[Stored entries]
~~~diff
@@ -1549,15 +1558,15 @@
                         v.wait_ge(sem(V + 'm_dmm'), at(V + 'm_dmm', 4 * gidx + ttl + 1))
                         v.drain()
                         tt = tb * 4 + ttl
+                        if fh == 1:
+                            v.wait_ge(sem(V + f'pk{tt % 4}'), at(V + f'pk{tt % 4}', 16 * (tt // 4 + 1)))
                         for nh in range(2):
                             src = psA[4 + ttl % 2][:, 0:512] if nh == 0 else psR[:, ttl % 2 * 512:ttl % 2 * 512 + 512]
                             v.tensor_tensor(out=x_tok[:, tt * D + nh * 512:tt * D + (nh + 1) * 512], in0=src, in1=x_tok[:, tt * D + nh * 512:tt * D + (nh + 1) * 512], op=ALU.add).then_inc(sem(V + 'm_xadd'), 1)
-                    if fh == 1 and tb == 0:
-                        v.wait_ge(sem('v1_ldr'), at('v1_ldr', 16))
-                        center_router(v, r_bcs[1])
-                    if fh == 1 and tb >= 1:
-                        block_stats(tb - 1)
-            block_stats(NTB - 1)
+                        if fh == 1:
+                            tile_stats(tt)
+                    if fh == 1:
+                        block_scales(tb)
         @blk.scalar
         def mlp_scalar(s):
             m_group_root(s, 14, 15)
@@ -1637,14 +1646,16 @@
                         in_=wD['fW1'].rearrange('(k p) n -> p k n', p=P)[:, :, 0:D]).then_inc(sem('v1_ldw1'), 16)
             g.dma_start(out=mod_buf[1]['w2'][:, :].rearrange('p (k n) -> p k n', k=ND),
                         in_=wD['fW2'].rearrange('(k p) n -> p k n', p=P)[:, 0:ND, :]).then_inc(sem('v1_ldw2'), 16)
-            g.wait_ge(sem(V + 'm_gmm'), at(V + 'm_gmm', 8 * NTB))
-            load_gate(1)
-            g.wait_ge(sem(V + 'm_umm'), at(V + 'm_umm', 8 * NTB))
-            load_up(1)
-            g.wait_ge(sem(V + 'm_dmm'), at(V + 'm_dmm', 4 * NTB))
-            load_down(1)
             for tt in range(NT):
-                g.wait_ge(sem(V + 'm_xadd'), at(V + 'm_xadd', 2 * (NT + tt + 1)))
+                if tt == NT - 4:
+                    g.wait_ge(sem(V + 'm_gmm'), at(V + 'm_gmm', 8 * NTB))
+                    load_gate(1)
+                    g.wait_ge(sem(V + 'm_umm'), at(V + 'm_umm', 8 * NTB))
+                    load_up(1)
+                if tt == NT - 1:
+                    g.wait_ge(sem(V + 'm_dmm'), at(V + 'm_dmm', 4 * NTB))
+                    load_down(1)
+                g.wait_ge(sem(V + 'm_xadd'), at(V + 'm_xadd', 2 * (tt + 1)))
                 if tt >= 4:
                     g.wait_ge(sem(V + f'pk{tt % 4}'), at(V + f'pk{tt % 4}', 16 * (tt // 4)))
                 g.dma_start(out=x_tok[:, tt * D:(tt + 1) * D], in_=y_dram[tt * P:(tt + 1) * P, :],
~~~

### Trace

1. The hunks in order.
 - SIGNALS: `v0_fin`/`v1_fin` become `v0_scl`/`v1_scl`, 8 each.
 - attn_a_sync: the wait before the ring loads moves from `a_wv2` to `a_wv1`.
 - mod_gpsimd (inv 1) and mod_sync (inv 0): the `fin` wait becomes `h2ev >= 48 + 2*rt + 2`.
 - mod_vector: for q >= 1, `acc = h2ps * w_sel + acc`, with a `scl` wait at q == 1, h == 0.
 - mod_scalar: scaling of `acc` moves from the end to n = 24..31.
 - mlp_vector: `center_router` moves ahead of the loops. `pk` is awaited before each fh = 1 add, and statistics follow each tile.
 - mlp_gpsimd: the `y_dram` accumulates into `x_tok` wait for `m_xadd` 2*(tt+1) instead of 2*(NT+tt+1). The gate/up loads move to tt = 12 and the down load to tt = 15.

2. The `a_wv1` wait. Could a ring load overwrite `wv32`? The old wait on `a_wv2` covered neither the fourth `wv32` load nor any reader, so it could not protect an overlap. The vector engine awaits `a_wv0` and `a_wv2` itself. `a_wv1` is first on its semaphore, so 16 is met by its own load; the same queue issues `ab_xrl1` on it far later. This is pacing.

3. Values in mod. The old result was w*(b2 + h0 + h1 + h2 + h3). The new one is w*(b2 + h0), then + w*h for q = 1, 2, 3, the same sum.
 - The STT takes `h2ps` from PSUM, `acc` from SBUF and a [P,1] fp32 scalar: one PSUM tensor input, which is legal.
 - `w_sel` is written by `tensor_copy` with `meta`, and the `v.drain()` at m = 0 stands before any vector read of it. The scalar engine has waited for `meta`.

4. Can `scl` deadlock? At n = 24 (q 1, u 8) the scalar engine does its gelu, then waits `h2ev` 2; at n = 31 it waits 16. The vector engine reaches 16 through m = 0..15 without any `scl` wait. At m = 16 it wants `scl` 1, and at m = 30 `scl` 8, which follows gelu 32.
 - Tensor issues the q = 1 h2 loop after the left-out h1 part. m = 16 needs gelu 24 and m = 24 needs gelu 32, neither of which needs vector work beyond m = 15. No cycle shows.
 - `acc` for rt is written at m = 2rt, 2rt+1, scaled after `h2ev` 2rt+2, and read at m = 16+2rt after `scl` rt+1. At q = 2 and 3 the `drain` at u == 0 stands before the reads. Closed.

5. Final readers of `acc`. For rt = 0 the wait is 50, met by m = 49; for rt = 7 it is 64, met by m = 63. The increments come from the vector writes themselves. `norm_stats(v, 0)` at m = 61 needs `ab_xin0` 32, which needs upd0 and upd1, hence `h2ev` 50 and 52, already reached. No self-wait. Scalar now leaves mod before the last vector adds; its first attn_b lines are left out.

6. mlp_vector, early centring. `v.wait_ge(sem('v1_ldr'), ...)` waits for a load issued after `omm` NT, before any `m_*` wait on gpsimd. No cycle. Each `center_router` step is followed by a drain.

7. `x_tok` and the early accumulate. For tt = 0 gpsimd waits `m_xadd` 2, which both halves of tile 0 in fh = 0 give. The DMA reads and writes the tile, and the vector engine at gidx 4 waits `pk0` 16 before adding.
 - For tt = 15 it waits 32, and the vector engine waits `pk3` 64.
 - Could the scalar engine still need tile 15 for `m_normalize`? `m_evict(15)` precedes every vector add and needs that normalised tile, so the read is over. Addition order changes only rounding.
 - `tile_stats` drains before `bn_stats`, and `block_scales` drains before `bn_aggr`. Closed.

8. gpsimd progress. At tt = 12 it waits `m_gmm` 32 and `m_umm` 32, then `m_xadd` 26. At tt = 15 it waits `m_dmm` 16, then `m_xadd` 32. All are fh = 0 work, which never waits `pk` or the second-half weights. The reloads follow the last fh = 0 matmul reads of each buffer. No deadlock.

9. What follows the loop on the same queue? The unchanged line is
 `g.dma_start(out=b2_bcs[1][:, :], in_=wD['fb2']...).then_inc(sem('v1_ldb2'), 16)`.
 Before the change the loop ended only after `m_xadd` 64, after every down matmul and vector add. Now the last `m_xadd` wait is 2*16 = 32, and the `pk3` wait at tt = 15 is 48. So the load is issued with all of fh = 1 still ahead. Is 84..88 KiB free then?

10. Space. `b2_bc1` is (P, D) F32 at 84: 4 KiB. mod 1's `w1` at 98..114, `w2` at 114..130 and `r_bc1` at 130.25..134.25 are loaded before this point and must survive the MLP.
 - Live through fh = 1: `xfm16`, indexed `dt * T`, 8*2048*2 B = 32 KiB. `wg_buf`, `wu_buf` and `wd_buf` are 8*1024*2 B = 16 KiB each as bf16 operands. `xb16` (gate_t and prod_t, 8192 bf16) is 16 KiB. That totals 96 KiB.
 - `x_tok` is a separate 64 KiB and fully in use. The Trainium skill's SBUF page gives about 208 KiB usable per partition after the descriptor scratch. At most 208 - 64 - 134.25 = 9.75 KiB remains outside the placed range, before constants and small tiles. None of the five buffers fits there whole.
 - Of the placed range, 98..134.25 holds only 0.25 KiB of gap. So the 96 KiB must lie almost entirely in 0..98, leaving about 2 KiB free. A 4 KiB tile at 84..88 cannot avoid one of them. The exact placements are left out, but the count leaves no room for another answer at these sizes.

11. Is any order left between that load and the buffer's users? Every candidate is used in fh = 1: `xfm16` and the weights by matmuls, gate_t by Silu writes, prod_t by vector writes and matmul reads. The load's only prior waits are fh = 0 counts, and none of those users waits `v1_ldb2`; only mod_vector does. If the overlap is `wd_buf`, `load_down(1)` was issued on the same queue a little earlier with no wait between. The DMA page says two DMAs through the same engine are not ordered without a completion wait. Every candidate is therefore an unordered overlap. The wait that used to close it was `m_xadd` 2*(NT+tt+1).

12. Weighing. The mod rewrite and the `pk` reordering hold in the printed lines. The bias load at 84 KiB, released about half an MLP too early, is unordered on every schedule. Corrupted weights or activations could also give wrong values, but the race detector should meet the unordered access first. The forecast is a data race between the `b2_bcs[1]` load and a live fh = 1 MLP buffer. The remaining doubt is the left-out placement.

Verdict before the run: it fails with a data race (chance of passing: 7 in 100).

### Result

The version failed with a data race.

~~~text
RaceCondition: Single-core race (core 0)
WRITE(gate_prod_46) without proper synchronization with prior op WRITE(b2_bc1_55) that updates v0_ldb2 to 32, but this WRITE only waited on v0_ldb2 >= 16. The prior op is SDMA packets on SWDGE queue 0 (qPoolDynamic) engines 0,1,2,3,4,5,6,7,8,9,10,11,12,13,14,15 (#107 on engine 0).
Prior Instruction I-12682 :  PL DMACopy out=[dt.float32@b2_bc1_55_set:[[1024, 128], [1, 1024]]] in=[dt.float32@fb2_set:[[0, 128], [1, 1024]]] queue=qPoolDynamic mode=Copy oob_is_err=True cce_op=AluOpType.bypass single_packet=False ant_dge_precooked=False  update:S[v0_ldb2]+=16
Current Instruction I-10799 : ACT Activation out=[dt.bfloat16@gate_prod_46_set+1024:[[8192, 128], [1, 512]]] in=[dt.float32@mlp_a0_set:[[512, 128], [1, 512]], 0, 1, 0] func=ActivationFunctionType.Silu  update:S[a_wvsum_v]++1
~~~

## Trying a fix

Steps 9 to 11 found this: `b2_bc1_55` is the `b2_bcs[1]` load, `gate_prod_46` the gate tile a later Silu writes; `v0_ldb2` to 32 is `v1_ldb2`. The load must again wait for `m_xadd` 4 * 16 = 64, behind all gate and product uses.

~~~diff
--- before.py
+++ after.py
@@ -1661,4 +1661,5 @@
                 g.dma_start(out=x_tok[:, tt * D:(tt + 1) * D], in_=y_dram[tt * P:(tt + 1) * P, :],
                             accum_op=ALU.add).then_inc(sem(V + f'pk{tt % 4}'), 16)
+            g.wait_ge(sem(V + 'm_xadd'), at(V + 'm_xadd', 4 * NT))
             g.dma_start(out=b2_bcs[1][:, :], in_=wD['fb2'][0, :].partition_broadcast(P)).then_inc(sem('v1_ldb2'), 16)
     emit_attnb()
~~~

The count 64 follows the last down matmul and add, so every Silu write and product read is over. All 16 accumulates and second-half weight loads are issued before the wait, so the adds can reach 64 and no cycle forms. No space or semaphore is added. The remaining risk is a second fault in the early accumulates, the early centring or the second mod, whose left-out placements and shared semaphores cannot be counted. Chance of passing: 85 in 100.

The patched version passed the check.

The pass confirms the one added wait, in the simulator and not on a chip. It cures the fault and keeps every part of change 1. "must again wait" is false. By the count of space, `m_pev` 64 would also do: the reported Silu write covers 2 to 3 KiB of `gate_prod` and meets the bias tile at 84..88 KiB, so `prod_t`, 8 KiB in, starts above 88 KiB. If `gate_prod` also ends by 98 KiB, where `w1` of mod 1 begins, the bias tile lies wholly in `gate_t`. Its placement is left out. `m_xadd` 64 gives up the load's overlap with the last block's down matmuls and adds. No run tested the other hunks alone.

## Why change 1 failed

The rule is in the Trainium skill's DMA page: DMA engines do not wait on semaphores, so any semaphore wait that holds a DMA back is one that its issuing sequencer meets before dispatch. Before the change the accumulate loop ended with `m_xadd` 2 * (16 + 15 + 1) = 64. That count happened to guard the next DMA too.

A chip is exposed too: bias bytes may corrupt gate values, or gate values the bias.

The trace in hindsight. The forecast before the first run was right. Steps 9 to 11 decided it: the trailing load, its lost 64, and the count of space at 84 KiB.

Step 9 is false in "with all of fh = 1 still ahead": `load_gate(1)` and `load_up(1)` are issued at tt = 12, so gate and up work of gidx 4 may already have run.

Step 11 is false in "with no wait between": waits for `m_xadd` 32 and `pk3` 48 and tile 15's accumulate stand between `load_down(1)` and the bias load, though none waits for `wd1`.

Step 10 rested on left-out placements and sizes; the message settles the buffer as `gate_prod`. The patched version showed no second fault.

[Problem to work on]
In the entries above, please find the line with "11. Is any order" and the line with "Prior Instruction I-12682", then write out exactly those two lines and every line between them, and nothing more.

[Answer box]
11. Is any order left between that load and the buffer's users? Every candidate is used in fh = 1: `xfm16` and the weights by matmuls, gate_t by Silu writes, prod_t by vector writes and matmul reads. The load's only prior waits are fh = 0 counts, and none of those users waits `v1_ldb2`; only mod_vector does. If the overlap is `wd_buf`, `load_down(1)` was issued on the same queue a little earlier with no wait between. The DMA page says two DMAs through the same engine are not ordered without a completion wait. Every candidate is therefore an unordered overlap. The wait that used to close it was `m_xadd` 2*(NT+tt+1).

12. Weighing. The mod rewrite and the `pk` reordering hold in the printed lines. The bias load at 84 KiB, released about half an MLP too early, is unordered on every schedule. Corrupted weights or activations could also give wrong values, but the race detector should meet the unordered access first. The forecast is a data race between the `b2_bcs[1]` load and a live fh = 1 MLP buffer. The remaining doubt is the left-out placement.

Verdict before the run: it fails with a data race (chance of passing: 7 in 100).

### Result

The version failed with a data race.

~~~text
RaceCondition: Single-core race (core 0)
WRITE(gate_prod_46) without proper synchronization with prior op WRITE(b2_bc1_55) that updates v0_ldb2 to 32, but this WRITE only waited on v0_ldb2 >= 16. The prior op is SDMA packets on SWDGE queue 0 (qPoolDynamic) engines 0,1,2,3,4,5,6,7,8,9,10,11,12,13,14,15 (#107 on engine 0).
Prior Instruction I-12682 :  PL DMACopy out=[dt.float32@b2_bc1_55_set:[[1024, 128], [1, 1024]]] in=[dt.float32@fb2_set:[[0, 128], [1, 1024]]] queue=qPoolDynamic mode=Copy oob_is_err=True cce_op=AluOpType.bypass single_packet=False ant_dge_precooked=False  update:S[v0_ldb2]+=16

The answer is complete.